» WHAT YOU NEED TO DO
Find the line with "spread(rs[:, j::2, :], 3, DH0), ALU.mult)" and the line with "# ... lines 721 to 727 stand in the diff" in the entries below; output exactly those two lines, every line between them, and no others.

» DATA TO PROCESS
·····

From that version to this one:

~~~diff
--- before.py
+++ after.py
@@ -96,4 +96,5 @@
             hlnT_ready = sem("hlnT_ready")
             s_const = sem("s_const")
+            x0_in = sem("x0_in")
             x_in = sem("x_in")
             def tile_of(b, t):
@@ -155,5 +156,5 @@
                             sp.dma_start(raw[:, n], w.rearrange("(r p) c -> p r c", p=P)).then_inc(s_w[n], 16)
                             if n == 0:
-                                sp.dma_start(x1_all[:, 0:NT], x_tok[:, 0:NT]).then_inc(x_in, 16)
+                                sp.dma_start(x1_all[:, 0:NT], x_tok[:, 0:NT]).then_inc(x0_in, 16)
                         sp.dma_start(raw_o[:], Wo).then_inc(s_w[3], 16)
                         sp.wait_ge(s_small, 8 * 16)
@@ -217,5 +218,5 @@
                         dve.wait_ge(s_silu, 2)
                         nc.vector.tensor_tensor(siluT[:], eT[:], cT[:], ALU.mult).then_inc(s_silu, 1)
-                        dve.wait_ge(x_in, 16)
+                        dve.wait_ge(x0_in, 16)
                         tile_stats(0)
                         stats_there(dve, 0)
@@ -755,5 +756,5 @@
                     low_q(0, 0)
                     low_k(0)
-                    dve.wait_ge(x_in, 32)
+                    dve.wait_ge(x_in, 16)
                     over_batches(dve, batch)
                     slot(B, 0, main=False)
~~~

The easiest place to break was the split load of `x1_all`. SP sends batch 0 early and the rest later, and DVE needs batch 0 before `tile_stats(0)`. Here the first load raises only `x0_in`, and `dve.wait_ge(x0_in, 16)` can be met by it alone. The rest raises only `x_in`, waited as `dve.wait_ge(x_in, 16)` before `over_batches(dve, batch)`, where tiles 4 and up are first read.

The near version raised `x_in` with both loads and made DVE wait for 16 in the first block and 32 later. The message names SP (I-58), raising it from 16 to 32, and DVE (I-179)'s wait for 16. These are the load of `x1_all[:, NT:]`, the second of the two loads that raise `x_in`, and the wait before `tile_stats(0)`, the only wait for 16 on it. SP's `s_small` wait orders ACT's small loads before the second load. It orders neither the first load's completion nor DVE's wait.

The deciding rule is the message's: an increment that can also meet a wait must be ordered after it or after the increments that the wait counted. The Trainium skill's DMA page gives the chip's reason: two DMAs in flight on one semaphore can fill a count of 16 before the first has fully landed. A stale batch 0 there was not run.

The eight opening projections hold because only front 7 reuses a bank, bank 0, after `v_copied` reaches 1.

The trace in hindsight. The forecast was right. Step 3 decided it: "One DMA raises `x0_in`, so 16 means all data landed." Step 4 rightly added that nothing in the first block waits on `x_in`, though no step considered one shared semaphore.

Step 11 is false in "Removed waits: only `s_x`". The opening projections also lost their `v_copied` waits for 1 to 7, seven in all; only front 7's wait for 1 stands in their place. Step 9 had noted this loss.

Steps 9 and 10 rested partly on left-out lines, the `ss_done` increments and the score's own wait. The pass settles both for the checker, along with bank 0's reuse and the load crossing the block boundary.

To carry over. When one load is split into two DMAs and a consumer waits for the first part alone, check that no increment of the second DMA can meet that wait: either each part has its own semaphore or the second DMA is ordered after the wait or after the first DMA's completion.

·····

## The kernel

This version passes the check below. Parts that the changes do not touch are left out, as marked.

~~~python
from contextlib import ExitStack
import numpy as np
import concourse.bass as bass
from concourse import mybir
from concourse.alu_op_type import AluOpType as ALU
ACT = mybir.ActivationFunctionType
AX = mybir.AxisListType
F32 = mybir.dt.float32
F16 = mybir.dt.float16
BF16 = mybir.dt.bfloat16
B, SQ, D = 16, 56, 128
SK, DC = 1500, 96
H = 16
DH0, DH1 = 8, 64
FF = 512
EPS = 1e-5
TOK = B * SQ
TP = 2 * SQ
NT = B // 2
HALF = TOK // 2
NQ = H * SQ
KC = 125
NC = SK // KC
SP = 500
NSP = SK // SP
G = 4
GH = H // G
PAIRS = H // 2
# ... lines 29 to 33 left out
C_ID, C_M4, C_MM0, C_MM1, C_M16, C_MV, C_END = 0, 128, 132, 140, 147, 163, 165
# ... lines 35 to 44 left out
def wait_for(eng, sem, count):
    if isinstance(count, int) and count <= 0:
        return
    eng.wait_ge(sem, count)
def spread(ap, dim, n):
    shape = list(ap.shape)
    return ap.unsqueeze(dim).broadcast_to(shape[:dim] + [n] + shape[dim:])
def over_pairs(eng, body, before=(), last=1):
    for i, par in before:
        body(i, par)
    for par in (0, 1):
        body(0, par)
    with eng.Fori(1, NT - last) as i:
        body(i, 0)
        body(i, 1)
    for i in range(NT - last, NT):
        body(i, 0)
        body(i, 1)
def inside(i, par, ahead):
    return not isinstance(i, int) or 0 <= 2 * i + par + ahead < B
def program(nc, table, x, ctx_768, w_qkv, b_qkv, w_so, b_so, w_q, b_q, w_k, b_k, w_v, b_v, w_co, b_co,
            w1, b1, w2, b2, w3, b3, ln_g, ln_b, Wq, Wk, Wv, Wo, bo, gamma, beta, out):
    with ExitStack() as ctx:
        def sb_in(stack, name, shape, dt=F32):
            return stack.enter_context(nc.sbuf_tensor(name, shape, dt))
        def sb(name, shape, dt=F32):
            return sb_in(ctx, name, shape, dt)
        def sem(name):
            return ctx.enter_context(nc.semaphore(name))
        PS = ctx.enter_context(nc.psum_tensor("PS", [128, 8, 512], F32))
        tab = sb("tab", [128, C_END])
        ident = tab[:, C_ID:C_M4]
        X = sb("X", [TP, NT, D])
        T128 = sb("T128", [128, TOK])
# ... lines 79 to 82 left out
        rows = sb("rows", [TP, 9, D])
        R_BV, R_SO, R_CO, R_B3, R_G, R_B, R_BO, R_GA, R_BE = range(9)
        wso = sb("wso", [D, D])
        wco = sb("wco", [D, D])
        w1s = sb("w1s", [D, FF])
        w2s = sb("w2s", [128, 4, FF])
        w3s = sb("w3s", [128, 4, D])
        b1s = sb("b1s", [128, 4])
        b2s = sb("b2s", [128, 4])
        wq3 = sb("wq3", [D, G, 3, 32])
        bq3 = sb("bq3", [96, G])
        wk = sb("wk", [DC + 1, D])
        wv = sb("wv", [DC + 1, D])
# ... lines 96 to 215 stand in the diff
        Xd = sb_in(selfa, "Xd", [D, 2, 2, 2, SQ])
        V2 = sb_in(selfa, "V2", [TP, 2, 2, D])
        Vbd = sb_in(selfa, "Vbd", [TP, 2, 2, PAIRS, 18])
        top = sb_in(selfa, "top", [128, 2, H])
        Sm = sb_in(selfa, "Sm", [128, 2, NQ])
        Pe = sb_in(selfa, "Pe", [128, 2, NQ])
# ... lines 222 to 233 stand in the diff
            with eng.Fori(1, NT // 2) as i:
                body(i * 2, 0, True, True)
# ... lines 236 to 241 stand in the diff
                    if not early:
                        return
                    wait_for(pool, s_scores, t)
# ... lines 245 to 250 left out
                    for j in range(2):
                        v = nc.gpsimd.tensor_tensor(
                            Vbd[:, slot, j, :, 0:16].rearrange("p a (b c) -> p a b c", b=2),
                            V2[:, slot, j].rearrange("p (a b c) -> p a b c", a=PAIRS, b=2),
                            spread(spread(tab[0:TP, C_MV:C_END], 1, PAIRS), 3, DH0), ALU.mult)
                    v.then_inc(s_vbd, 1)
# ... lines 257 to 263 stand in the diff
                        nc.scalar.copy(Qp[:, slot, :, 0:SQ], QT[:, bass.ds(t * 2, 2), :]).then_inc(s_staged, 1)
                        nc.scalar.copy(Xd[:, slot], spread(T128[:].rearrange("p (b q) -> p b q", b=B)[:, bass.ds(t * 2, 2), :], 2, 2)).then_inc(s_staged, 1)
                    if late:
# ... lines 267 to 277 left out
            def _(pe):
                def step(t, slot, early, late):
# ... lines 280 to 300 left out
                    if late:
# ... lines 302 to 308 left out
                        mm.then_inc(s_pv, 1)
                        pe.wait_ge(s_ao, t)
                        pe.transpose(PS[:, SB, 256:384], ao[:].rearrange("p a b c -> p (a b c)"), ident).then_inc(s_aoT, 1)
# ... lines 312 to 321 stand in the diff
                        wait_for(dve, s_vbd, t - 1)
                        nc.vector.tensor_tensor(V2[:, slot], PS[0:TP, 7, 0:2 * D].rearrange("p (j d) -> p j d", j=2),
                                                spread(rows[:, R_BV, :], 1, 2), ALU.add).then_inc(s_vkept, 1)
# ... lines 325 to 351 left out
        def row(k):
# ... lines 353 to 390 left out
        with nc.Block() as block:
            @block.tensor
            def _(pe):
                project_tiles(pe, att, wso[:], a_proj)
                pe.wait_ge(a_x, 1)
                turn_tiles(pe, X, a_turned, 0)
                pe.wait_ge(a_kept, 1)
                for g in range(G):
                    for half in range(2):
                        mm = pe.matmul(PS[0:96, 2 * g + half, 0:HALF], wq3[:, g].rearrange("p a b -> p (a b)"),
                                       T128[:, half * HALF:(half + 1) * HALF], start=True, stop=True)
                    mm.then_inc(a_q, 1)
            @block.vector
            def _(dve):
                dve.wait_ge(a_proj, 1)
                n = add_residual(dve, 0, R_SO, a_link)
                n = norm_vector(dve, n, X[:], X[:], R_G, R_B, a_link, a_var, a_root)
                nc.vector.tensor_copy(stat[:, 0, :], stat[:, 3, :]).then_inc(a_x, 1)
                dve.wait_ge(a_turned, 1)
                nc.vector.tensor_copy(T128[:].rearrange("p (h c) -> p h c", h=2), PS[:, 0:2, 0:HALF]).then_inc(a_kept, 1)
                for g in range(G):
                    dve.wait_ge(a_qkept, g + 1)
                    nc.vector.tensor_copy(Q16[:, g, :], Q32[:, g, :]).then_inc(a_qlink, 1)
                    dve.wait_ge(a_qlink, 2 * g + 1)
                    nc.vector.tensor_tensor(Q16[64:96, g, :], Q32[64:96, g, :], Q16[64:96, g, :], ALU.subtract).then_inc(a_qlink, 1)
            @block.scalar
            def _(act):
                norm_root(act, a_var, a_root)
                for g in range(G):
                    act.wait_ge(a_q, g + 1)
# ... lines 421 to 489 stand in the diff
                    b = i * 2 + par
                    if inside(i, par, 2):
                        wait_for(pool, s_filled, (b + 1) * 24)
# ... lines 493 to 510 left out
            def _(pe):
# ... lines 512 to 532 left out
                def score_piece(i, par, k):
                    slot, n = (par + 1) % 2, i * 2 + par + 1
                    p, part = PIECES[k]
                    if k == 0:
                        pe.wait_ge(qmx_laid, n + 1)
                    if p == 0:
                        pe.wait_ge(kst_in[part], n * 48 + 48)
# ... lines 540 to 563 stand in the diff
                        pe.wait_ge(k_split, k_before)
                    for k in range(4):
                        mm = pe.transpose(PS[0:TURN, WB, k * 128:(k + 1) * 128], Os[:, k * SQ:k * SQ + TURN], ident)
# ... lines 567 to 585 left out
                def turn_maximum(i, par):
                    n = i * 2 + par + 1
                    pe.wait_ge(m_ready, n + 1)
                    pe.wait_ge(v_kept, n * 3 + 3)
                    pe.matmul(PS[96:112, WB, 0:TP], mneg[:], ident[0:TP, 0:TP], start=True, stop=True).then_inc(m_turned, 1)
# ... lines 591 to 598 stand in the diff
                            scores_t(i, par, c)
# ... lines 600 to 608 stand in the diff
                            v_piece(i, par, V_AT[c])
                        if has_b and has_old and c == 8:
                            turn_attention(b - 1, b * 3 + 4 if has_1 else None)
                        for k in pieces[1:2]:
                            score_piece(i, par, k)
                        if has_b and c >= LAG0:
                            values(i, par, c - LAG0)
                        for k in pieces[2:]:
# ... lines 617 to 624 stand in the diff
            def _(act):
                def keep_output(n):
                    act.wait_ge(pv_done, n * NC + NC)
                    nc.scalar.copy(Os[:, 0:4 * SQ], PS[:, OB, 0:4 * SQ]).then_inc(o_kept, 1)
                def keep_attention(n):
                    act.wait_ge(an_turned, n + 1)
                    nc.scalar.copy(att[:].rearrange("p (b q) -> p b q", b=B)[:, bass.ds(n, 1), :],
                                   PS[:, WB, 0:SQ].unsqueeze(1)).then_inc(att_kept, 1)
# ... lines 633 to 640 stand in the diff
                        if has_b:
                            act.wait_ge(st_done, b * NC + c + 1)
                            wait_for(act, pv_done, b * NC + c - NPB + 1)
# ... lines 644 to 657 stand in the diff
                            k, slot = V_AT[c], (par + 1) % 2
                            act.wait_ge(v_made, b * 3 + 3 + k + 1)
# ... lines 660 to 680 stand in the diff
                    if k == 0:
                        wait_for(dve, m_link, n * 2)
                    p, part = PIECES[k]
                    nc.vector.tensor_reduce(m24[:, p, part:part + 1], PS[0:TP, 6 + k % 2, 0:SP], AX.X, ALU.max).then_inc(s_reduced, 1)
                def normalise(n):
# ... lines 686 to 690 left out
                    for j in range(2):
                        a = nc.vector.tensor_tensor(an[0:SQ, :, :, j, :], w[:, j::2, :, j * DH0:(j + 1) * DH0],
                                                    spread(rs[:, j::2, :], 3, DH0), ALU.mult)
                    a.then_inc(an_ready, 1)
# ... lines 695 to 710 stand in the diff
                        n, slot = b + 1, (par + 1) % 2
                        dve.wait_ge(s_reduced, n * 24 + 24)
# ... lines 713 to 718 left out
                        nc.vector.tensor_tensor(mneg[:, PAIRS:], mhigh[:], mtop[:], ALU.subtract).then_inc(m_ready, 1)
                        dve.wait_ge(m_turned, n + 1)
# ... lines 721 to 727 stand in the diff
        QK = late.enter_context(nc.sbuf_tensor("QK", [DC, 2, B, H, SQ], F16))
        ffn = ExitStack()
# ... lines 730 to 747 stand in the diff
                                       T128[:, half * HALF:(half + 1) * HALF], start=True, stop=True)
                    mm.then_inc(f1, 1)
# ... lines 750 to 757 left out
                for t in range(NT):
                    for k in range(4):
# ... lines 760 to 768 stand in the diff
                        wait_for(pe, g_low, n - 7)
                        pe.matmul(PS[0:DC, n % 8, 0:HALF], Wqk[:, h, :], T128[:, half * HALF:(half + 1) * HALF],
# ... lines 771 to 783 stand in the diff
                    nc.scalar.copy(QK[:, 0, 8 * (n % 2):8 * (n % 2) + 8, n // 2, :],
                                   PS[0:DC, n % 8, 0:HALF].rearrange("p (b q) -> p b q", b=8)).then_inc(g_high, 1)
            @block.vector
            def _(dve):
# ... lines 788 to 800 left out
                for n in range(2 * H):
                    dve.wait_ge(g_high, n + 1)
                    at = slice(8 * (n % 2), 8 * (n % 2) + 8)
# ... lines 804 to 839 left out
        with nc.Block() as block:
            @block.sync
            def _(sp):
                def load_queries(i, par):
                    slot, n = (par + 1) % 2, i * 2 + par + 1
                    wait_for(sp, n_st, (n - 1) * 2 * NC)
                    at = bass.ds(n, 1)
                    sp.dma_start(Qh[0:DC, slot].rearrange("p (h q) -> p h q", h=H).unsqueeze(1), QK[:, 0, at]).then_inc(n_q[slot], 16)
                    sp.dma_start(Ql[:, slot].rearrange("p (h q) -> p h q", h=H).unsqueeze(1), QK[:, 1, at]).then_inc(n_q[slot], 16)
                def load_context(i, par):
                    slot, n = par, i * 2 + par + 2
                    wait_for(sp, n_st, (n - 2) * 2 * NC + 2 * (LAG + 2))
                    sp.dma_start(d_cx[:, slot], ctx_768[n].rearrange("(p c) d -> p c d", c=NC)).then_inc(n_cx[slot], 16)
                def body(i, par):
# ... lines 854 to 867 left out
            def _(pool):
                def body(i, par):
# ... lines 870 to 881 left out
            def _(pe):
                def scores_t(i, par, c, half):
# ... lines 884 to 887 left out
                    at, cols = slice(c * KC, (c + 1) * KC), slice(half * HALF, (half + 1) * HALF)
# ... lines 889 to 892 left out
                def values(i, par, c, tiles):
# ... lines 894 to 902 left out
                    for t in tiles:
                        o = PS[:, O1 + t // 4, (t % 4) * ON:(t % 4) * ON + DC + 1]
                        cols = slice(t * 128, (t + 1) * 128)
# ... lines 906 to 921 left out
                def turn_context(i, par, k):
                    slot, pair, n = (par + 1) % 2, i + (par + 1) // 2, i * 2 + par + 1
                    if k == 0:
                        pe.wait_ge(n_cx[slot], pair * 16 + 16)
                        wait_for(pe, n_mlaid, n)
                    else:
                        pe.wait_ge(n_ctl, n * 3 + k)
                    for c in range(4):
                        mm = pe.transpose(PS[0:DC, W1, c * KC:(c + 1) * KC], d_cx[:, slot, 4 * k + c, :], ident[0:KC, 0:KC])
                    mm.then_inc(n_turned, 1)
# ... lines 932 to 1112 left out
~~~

·····

» YOUR RESPONSE
                                                    spread(rs[:, j::2, :], 3, DH0), ALU.mult)
                    a.then_inc(an_ready, 1)
# ... lines 695 to 710 stand in the diff
                        n, slot = b + 1, (par + 1) % 2
                        dve.wait_ge(s_reduced, n * 24 + 24)
# ... lines 713 to 718 left out
                        nc.vector.tensor_tensor(mneg[:, PAIRS:], mhigh[:], mtop[:], ALU.subtract).then_inc(m_ready, 1)
                        dve.wait_ge(m_turned, n + 1)
# ... lines 721 to 727 stand in the diff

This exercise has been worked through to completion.